> [AIM OF THE TASK] From the entries below, retype only the lines from the one with "## What was changed" through the one with "### Profiler output for the unedited kernel", exactly as written.

Recorded data:
◇ ◇ ◇ ◇
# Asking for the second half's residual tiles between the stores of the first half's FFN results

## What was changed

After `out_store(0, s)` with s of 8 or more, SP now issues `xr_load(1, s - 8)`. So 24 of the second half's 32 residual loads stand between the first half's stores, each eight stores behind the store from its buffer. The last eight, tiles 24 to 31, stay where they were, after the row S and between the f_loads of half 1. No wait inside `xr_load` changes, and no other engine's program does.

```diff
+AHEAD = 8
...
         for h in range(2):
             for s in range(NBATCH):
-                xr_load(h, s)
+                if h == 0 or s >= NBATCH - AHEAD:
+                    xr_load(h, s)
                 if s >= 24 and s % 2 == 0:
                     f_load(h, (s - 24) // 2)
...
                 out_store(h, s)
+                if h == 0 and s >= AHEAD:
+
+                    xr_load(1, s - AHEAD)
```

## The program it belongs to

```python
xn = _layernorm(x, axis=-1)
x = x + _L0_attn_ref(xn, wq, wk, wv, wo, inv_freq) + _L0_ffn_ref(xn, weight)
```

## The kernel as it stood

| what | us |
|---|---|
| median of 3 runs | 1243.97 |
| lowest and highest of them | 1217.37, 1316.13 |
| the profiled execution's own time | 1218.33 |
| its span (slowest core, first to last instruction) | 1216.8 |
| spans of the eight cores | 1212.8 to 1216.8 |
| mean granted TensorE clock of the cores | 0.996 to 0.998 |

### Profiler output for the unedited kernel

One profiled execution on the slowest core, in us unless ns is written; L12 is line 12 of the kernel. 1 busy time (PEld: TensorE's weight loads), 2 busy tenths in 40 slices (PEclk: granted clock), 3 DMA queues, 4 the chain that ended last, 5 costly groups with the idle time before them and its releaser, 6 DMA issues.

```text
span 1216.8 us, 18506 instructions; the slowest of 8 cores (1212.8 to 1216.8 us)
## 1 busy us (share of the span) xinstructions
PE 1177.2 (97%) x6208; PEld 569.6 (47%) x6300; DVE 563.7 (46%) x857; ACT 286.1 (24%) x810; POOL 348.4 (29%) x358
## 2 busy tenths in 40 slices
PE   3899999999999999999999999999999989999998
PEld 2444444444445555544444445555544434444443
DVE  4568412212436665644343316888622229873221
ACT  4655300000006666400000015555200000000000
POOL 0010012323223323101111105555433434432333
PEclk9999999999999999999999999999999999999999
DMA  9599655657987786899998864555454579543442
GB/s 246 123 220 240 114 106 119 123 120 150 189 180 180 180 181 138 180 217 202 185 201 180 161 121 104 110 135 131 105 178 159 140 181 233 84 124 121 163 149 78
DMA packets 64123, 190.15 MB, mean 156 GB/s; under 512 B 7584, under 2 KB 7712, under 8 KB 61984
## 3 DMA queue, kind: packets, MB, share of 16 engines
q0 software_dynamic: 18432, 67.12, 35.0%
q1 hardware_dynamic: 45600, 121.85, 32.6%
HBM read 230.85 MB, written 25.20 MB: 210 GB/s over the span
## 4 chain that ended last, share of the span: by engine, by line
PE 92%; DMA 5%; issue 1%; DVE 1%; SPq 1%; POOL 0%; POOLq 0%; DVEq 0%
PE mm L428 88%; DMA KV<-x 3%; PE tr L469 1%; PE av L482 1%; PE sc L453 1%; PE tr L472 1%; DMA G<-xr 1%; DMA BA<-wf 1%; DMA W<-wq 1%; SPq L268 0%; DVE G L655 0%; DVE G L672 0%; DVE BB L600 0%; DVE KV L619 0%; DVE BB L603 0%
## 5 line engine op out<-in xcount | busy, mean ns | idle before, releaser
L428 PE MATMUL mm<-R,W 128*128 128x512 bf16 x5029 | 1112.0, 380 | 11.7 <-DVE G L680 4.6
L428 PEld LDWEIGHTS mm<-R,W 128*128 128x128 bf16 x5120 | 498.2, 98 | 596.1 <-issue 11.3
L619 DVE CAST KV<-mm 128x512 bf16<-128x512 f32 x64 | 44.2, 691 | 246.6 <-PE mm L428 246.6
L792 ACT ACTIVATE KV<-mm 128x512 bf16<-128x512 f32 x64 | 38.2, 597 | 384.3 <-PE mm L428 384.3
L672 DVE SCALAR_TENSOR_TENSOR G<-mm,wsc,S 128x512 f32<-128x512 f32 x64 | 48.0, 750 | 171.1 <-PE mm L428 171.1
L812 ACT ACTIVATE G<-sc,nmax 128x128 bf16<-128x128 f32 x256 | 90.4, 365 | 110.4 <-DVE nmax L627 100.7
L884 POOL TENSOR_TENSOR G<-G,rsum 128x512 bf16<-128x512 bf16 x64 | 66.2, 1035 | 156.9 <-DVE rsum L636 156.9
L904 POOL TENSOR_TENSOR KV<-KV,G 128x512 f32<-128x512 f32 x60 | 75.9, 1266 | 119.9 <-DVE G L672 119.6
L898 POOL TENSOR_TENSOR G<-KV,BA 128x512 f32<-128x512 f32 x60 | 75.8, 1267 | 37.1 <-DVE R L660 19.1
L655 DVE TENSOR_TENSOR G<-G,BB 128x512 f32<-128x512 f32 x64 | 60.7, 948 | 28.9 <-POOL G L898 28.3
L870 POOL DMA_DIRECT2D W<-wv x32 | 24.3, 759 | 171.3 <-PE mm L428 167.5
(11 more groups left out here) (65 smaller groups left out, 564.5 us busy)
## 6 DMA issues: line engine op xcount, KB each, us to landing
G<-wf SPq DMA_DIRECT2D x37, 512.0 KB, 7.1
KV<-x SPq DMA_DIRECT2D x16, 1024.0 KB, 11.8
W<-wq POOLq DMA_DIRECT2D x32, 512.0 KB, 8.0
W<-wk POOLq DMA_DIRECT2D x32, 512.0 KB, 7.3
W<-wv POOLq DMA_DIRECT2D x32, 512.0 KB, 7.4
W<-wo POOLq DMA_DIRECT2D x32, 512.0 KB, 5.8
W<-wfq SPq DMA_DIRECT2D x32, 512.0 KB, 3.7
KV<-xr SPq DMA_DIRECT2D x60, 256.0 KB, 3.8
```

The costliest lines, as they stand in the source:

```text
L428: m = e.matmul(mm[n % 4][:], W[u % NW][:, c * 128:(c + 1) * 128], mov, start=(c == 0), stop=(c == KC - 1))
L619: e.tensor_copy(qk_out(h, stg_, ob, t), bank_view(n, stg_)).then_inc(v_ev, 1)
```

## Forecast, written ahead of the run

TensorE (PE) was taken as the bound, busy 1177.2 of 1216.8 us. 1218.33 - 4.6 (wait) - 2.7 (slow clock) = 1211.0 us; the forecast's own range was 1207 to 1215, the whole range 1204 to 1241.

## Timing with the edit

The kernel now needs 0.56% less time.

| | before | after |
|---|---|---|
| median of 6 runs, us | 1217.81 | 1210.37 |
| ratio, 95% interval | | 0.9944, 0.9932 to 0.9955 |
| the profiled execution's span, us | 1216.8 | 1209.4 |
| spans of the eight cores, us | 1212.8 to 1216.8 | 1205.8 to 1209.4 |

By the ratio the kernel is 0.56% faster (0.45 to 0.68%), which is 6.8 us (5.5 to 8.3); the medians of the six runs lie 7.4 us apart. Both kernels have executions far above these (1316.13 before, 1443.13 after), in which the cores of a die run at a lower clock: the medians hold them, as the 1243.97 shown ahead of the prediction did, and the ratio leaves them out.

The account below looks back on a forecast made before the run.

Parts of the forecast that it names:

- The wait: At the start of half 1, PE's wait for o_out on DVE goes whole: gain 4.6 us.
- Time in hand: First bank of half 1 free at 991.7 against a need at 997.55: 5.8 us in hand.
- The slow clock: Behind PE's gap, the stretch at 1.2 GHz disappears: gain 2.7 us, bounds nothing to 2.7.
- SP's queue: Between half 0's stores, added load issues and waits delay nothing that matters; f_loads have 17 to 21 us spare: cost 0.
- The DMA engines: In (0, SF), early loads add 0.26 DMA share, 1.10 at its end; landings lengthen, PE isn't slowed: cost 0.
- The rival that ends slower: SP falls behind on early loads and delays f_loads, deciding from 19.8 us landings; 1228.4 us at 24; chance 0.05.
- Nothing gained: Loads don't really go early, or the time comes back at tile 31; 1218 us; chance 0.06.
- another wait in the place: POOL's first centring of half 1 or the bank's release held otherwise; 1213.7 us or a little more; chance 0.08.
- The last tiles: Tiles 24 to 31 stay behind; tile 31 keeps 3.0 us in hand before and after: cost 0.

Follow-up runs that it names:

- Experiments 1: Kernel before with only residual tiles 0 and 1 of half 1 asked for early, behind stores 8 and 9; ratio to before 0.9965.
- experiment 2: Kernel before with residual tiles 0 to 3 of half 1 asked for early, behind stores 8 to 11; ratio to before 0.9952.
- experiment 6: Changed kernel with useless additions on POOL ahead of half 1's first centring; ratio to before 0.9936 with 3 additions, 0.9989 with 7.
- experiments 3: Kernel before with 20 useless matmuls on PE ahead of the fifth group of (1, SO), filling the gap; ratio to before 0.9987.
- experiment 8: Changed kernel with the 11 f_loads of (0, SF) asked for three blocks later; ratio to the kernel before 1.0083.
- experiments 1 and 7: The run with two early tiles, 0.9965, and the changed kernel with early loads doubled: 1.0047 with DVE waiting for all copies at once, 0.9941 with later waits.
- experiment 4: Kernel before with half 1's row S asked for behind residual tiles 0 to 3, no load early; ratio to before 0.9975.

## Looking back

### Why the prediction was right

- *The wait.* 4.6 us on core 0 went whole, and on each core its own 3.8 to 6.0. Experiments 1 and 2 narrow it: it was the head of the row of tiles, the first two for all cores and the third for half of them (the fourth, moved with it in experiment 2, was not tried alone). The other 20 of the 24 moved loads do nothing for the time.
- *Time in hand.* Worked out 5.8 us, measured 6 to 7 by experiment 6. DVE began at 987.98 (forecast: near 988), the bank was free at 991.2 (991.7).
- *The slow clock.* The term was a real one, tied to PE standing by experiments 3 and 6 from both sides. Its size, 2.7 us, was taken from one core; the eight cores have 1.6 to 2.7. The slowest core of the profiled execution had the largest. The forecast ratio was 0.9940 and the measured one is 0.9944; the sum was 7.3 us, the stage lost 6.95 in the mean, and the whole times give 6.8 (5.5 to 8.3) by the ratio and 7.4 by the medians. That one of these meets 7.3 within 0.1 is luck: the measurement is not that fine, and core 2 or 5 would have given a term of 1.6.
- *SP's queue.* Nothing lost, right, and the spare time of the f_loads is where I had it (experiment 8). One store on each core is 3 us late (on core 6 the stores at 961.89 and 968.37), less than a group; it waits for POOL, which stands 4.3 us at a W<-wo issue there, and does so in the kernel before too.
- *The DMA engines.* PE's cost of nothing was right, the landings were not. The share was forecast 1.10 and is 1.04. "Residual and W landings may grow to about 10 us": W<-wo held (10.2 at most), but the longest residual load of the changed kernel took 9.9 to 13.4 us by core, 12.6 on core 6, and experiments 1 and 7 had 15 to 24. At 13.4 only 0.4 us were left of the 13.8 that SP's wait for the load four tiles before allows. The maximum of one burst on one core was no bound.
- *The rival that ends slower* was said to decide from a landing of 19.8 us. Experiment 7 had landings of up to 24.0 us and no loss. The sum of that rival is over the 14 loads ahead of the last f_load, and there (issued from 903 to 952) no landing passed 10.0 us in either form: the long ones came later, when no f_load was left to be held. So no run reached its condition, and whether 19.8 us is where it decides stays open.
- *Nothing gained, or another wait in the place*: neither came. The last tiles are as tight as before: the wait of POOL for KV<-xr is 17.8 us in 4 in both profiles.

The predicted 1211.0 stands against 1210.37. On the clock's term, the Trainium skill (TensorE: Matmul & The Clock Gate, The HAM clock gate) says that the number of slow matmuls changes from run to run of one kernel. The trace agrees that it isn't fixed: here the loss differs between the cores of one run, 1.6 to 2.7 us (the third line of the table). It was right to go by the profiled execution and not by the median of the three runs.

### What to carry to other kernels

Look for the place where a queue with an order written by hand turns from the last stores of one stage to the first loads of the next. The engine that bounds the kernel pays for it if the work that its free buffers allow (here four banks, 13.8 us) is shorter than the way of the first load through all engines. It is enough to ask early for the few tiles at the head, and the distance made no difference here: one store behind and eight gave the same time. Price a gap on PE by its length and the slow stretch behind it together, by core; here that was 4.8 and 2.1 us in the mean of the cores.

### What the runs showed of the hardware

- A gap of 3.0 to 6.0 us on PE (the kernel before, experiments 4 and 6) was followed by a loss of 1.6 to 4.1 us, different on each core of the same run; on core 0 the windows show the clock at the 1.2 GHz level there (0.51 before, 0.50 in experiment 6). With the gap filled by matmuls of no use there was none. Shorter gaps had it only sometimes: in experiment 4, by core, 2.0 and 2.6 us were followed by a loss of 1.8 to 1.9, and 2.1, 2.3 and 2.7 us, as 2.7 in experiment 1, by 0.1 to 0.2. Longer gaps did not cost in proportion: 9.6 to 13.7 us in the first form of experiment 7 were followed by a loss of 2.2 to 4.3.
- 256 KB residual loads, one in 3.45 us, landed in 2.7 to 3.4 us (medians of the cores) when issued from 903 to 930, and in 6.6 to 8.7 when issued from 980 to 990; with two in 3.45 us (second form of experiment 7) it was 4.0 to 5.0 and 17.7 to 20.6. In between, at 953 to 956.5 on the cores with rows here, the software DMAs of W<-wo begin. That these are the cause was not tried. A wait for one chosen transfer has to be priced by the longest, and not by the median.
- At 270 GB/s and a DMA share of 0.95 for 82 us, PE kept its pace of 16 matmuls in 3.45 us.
◇ ◇ ◇ ◇
> [RESULT FOR THIS EXERCISE]
## What was changed

After `out_store(0, s)` with s of 8 or more, SP now issues `xr_load(1, s - 8)`. So 24 of the second half's 32 residual loads stand between the first half's stores, each eight stores behind the store from its buffer. The last eight, tiles 24 to 31, stay where they were, after the row S and between the f_loads of half 1. No wait inside `xr_load` changes, and no other engine's program does.

```diff
+AHEAD = 8
...
         for h in range(2):
             for s in range(NBATCH):
-                xr_load(h, s)
+                if h == 0 or s >= NBATCH - AHEAD:
+                    xr_load(h, s)
                 if s >= 24 and s % 2 == 0:
                     f_load(h, (s - 24) // 2)
...
                 out_store(h, s)
+                if h == 0 and s >= AHEAD:
+
+                    xr_load(1, s - AHEAD)
```

## The program it belongs to

```python
xn = _layernorm(x, axis=-1)
x = x + _L0_attn_ref(xn, wq, wk, wv, wo, inv_freq) + _L0_ffn_ref(xn, weight)
```

## The kernel as it stood

| what | us |
|---|---|
| median of 3 runs | 1243.97 |
| lowest and highest of them | 1217.37, 1316.13 |
| the profiled execution's own time | 1218.33 |
| its span (slowest core, first to last instruction) | 1216.8 |
| spans of the eight cores | 1212.8 to 1216.8 |
| mean granted TensorE clock of the cores | 0.996 to 0.998 |

### Profiler output for the unedited kernel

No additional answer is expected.